The Handbook of Palauan grammar (HPG) and accompanying Teacher's manual, whose content is based largely on Lewis Josephs's 1975 Palauan reference grammar (PRG), can be seen as part of a long-term effort by various individuals and institutions to assist Palauan speakers in preserving and developing their language as a viable tool of formal education and commerce. This effort dates from the late 1960s, when the University of Hawai'i and the Trust Territory of the Pacific Islands Department of Education designed a project to train Micronesian linguists and develop dictionaries and reference grammars for the major languages of Micronesia. In a 1961 report, Charles Hockett pointed out the need to deal with problems of competing orthographies, as well as the dearth of material written in the vernaculars of Guam and Micronesia. His early recommendations helped to set the direction for subsequent efforts, which included the training of curriculum developers and writers of educational materials, and finally, the development of instructional materials in the mother tongues of Micronesia. For accounts of these projects, see Ramarui (1976), Topping (1975, 1981), and Gibson (1980, 1981).
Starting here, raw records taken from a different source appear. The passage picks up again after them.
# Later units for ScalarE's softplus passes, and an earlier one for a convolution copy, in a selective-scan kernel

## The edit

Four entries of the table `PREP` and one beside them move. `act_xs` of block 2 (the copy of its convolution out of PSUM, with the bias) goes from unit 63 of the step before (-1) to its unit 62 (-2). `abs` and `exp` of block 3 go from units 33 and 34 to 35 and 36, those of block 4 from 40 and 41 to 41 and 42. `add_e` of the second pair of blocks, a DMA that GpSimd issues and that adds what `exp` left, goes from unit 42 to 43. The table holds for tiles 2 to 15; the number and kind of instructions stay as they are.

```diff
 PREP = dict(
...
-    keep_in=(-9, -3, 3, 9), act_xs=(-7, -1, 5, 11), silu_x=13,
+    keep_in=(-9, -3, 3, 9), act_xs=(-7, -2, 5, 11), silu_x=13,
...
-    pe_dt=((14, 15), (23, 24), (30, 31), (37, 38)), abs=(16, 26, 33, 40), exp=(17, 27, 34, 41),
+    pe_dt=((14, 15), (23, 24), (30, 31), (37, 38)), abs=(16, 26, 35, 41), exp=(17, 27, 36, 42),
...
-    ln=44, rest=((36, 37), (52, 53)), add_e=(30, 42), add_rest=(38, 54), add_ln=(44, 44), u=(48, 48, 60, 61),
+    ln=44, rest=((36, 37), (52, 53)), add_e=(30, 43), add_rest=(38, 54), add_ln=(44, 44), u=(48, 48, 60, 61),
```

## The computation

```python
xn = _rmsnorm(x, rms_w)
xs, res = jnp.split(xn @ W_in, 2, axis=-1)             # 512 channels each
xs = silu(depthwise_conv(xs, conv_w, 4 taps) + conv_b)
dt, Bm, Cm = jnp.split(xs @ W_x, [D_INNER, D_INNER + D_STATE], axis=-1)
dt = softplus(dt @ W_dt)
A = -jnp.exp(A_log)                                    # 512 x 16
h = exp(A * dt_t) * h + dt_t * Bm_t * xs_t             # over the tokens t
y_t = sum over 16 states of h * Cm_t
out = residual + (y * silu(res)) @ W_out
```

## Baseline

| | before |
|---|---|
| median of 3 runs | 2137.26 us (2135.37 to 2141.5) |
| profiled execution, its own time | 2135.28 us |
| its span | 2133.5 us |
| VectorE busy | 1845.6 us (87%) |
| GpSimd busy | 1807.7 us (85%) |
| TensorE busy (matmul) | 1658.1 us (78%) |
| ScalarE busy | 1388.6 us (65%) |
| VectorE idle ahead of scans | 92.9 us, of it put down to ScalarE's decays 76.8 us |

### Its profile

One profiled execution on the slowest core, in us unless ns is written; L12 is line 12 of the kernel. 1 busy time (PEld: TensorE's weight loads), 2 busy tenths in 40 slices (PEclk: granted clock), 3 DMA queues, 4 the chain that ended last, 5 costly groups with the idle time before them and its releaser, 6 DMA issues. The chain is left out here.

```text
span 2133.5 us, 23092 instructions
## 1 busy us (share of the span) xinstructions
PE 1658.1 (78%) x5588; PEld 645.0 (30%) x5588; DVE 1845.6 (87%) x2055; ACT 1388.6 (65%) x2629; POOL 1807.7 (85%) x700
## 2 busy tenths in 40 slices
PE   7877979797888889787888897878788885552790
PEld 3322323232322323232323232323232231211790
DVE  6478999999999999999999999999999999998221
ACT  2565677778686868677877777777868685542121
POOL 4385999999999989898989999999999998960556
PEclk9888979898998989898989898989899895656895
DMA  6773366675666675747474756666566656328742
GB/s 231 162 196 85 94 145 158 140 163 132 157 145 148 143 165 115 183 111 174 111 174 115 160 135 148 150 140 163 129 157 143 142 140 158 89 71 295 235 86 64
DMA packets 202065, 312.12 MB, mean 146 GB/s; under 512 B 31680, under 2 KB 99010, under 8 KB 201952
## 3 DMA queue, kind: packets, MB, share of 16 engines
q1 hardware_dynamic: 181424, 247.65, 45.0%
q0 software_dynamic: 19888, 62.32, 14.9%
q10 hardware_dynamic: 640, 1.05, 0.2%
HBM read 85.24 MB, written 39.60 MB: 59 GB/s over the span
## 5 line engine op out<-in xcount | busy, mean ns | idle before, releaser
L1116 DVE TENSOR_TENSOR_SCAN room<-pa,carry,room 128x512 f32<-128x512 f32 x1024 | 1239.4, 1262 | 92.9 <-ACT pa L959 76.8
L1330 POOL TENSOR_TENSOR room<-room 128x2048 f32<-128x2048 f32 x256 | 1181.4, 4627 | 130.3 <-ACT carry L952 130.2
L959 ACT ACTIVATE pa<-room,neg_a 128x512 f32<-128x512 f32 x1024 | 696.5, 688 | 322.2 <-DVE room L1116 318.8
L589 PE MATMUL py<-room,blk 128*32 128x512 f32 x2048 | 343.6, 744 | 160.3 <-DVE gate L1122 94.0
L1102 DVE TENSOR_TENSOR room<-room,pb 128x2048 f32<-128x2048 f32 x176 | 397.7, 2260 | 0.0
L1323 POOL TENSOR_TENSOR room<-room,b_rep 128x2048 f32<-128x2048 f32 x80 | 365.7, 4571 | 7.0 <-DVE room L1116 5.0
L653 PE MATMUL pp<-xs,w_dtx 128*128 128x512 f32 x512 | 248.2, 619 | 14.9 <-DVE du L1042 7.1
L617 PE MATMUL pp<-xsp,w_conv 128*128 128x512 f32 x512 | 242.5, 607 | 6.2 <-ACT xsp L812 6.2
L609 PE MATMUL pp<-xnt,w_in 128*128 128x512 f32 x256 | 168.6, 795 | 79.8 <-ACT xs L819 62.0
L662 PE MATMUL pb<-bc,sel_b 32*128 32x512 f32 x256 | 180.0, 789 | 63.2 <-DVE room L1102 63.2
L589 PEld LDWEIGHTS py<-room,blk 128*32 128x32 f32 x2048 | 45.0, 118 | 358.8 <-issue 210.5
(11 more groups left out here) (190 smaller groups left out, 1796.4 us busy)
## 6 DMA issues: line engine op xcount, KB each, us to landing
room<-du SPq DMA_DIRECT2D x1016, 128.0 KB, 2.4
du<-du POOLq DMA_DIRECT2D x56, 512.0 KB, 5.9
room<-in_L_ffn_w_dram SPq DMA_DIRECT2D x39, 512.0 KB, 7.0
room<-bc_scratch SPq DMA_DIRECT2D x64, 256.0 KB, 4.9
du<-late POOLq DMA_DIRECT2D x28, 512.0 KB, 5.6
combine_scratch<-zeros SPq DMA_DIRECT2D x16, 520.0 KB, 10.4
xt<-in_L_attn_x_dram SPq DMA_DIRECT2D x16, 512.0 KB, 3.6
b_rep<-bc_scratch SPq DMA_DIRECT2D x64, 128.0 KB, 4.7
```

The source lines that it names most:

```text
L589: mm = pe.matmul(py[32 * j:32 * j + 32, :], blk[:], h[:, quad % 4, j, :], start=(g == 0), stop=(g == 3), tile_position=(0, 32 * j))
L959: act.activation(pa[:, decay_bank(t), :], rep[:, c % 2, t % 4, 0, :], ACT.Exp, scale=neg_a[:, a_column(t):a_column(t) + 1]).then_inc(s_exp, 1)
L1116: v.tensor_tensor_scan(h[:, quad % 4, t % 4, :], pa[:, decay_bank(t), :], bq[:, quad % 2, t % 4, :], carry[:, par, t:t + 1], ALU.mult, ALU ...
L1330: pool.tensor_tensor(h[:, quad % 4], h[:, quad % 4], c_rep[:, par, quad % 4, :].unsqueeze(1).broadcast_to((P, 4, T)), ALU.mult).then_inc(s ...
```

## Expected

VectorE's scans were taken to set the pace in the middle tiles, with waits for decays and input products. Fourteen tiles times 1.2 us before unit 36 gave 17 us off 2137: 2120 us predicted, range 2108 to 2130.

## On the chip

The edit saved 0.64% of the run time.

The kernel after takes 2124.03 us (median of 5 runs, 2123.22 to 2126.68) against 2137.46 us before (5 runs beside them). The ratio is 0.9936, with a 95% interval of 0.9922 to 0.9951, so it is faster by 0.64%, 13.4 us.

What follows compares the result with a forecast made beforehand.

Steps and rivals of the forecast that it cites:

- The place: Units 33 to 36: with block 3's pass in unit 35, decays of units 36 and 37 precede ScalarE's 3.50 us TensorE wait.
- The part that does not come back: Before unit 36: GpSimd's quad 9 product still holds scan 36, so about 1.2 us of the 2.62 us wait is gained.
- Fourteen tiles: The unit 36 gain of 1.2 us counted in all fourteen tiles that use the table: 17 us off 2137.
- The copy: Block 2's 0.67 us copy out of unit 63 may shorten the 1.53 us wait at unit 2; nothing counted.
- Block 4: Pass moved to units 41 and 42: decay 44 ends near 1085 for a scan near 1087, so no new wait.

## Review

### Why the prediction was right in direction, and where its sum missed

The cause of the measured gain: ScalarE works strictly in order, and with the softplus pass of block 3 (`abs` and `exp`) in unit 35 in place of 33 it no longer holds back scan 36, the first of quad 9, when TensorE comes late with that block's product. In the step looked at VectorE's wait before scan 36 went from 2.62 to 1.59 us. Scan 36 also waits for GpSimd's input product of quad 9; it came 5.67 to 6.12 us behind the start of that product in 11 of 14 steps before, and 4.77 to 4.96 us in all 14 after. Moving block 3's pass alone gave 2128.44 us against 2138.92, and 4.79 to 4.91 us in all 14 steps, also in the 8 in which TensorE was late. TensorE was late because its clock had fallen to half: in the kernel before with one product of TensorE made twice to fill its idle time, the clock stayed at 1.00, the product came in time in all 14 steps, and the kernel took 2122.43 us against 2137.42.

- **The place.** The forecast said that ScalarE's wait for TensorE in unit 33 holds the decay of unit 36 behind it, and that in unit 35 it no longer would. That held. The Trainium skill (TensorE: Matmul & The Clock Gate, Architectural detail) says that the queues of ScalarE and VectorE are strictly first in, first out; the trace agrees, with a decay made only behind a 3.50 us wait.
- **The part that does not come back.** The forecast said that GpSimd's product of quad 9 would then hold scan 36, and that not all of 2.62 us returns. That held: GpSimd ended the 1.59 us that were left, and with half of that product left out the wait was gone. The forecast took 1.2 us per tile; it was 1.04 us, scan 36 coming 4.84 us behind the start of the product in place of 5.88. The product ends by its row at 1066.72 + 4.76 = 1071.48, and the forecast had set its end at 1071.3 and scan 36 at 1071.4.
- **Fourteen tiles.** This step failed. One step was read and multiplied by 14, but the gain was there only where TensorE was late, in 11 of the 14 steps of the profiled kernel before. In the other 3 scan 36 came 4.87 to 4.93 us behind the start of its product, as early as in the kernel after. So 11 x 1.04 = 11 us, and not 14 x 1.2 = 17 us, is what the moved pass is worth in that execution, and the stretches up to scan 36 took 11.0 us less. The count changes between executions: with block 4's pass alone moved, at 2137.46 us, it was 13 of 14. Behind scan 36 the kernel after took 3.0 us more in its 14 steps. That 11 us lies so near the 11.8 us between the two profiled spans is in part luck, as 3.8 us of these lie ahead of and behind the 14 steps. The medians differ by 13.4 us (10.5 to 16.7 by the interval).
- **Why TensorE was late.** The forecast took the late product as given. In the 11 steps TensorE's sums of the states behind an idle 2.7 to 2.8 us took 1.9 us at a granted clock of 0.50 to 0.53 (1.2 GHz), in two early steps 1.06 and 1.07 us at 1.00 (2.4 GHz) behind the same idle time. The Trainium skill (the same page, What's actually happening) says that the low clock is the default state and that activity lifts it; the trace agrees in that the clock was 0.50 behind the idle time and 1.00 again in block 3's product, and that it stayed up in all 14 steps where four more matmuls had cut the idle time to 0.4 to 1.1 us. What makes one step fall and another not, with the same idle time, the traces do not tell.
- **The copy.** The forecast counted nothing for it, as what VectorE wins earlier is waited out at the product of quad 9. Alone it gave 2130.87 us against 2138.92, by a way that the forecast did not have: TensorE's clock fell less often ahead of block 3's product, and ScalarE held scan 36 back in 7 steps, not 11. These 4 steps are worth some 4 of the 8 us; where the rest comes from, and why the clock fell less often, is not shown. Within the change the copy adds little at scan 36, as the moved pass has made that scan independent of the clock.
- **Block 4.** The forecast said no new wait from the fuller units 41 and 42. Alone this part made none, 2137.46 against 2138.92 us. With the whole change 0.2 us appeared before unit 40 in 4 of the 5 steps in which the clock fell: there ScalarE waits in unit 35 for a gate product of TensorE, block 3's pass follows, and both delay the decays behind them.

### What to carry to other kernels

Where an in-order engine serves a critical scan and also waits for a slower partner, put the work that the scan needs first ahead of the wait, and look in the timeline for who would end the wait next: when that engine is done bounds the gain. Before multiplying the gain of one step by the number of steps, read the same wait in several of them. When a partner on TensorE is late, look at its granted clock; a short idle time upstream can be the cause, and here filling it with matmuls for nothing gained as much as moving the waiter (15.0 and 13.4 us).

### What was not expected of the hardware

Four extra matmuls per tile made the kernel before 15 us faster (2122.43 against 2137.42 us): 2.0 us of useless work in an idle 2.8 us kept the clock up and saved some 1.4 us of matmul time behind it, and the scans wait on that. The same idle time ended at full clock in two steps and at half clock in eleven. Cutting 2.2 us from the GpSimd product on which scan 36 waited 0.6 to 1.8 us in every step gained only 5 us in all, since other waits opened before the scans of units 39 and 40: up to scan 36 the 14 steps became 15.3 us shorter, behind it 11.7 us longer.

Volume 1 is intended for ninth- and tenth-grade students in Palau, while volume 2 is to be aimed at eleventh- and twelfth-grade students. The HPG is intended to "provide high school students in Palau with a textbook that would enable them to study and appreciate the internal structure of their native language, much in the [End Page 436] same way that students in Japan study their mother tongue (kokugo) over a period of years." The original PRG, on which this text is based, has been used in Palau for nearly 25 years, but was intended more as a general reference tool for the interested linguist than as a pedagogical tool for use by Palauan students.
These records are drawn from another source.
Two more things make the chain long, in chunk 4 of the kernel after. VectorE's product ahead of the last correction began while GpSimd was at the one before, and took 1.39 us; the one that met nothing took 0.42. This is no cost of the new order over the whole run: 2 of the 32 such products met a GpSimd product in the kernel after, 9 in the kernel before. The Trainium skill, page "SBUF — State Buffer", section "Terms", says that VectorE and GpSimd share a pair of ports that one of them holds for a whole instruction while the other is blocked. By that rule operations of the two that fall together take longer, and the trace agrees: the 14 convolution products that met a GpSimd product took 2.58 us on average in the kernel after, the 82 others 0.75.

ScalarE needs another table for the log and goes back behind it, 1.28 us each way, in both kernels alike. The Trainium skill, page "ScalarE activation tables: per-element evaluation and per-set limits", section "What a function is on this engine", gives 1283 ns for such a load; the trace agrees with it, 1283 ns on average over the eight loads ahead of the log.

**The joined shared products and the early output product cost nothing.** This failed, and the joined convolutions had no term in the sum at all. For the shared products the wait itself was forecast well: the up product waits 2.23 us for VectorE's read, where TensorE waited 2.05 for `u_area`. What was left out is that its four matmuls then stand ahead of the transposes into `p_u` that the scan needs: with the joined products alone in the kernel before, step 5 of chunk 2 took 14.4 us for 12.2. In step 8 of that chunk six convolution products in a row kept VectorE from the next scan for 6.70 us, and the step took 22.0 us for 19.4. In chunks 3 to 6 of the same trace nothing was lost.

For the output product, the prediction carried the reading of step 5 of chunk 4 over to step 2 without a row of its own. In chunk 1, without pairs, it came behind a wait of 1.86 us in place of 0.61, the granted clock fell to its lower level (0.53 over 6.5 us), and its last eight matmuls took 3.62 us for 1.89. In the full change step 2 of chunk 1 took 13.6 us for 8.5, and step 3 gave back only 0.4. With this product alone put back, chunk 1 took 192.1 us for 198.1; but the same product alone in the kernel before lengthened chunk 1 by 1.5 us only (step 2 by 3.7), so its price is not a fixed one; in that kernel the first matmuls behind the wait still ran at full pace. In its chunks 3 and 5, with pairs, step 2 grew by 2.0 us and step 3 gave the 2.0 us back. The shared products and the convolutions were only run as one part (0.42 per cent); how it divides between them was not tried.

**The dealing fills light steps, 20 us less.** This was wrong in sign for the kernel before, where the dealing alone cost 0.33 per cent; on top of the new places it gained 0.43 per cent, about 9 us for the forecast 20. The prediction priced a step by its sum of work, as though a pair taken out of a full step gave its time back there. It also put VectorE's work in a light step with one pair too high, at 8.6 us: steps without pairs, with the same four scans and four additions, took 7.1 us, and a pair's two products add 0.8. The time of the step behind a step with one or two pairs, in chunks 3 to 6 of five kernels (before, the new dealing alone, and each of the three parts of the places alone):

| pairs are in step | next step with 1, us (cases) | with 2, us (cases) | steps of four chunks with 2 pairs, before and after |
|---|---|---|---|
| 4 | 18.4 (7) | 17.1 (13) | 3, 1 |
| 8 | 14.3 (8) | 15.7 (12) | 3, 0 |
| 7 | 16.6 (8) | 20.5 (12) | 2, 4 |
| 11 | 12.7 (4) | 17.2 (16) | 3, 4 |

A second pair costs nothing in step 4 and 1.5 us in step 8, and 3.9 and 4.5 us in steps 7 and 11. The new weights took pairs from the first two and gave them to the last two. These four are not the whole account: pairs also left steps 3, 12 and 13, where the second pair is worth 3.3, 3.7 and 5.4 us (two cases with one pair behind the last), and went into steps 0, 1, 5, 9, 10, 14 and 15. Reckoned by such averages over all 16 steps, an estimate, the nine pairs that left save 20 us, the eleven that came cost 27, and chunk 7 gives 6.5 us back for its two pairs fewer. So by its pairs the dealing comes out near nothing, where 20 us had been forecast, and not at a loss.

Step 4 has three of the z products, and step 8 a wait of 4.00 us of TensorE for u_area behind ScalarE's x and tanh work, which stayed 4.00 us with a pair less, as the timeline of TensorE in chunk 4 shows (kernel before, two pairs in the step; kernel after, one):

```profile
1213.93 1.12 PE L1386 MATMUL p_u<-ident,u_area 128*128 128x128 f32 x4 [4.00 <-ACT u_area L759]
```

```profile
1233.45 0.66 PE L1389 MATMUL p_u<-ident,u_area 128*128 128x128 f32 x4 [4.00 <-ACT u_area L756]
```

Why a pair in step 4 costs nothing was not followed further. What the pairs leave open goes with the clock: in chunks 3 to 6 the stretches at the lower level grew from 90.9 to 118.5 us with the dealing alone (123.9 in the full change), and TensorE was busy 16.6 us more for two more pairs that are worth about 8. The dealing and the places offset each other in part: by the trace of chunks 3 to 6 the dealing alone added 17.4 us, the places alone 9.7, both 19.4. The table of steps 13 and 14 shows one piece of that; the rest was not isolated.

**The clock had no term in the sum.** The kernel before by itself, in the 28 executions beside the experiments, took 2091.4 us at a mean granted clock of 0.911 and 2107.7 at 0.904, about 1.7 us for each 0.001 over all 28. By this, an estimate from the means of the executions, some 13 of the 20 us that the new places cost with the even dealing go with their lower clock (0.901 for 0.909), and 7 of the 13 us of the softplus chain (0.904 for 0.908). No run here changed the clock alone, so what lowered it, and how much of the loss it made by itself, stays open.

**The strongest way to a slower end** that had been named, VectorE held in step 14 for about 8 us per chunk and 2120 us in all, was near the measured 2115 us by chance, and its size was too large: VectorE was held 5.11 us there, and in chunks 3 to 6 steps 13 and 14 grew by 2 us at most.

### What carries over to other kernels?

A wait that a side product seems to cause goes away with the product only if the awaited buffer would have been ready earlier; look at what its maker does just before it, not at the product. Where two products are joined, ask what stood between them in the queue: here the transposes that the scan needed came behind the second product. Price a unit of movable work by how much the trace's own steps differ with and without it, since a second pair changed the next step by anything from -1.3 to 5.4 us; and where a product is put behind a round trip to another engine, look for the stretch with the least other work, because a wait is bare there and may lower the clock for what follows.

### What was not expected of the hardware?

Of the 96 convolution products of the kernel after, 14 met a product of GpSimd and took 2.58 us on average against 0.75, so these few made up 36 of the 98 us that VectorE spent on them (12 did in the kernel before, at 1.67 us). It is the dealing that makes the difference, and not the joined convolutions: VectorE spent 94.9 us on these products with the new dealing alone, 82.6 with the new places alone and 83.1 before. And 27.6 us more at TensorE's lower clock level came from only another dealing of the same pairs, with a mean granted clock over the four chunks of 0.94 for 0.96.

In this new volume, written with Palauan high school students in mind, much of the linguistic terminology and theoretical discussion have been replaced by a less abstract and more practical approach. In addition, Josephs has added some new material that reflects more recent work, particularly Lemaréchal's 1991 Problèmes de sémantique et de syntaxe en Palau (see review article by Josephs in Oceanic Linguistics 33:231-256). By incorporating Lemaréchal's insights into the HPG, Josephs intends to "present the language in a more natural light [than the PRG]-i.e., on its own structural terms as a member of the Austronesian language family." Most of that material, it is assumed, will be seen in the second volume, where more complex sentence structure will be covered. The accompanying teachers manual provides information, examples, and exercises that extend those found in the main text.
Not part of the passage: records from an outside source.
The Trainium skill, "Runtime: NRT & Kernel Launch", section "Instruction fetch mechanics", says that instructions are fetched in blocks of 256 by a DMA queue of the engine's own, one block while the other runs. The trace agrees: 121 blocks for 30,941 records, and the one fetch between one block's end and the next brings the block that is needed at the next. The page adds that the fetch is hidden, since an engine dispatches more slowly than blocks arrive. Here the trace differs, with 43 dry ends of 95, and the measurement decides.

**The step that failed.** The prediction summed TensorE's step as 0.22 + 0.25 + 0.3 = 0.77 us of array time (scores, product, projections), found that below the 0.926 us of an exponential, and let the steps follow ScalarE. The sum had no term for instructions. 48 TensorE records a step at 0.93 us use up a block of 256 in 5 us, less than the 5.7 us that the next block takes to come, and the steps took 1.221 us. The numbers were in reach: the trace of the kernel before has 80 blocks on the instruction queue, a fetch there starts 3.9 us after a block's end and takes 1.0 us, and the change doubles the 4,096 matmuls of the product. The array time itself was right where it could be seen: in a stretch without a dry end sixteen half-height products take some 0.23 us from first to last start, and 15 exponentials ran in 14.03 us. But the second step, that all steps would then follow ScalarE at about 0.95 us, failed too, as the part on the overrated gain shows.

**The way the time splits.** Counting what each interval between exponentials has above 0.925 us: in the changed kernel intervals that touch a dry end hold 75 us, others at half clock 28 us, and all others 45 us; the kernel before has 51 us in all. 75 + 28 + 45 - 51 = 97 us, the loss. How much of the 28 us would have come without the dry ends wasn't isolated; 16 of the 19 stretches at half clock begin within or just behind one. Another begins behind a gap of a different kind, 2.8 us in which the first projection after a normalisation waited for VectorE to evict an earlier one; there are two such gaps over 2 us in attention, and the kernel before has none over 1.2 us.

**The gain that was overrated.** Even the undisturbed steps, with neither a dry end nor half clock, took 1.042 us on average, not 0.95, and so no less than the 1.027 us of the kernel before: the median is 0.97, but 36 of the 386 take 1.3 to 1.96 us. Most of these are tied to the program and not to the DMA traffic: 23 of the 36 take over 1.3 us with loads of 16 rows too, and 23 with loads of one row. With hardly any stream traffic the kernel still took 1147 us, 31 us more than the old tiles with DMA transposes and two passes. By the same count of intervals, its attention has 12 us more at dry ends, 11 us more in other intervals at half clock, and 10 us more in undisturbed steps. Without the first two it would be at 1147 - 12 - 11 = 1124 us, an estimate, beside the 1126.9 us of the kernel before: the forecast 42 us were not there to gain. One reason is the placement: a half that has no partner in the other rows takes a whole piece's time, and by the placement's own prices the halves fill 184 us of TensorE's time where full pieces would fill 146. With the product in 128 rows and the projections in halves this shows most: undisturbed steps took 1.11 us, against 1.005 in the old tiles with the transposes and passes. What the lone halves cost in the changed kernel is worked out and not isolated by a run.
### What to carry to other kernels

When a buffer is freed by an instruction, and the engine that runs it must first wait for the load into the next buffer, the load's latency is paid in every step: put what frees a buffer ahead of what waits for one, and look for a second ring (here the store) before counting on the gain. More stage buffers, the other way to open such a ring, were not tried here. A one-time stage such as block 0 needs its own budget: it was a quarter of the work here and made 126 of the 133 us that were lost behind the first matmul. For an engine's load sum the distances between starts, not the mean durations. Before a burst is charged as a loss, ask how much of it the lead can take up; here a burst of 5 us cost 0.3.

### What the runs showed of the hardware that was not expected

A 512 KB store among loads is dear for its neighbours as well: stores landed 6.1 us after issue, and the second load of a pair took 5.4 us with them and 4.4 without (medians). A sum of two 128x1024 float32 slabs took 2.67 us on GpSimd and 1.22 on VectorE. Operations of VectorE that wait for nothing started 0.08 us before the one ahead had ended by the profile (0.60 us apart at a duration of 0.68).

While the PRG was written as a reference grammar, available to anyone capable of reading the language in which it was written, the HRG was written specifically for Palauan high school students. However, it is obvious that the HRG was based rather closely on the PRG. Thus the organization of the material in the HPG (and much of the text itself) is very close to that of the PRG. While many sections were extensively revised in order to simplify the reading level, and others were expanded, much of the text appears to be nearly identical. Thus, in the lesson concerning Palauan verbs, the PRG (112) reads, "Whereas nouns make reference to human beings, concrete things, abstract ideas, and the like . . .", while in the HPG (185), the related sentence begins, "While nouns refer to human beings, concrete things, abstract ideas. . . ." Much of the text evidences this sort of similarity. Presumably, modifications such as these are meant to simplify the reading level of the text.

As promised in the preface, the language is described in nontechnical terms. The organization of topics follows the original PRG closely. Volume 1 includes sections on each of the following: spelling; nouns; noun possession; verbs; verb markers and related verb forms; state verbs; complex nouns; causative verbs; reciprocal...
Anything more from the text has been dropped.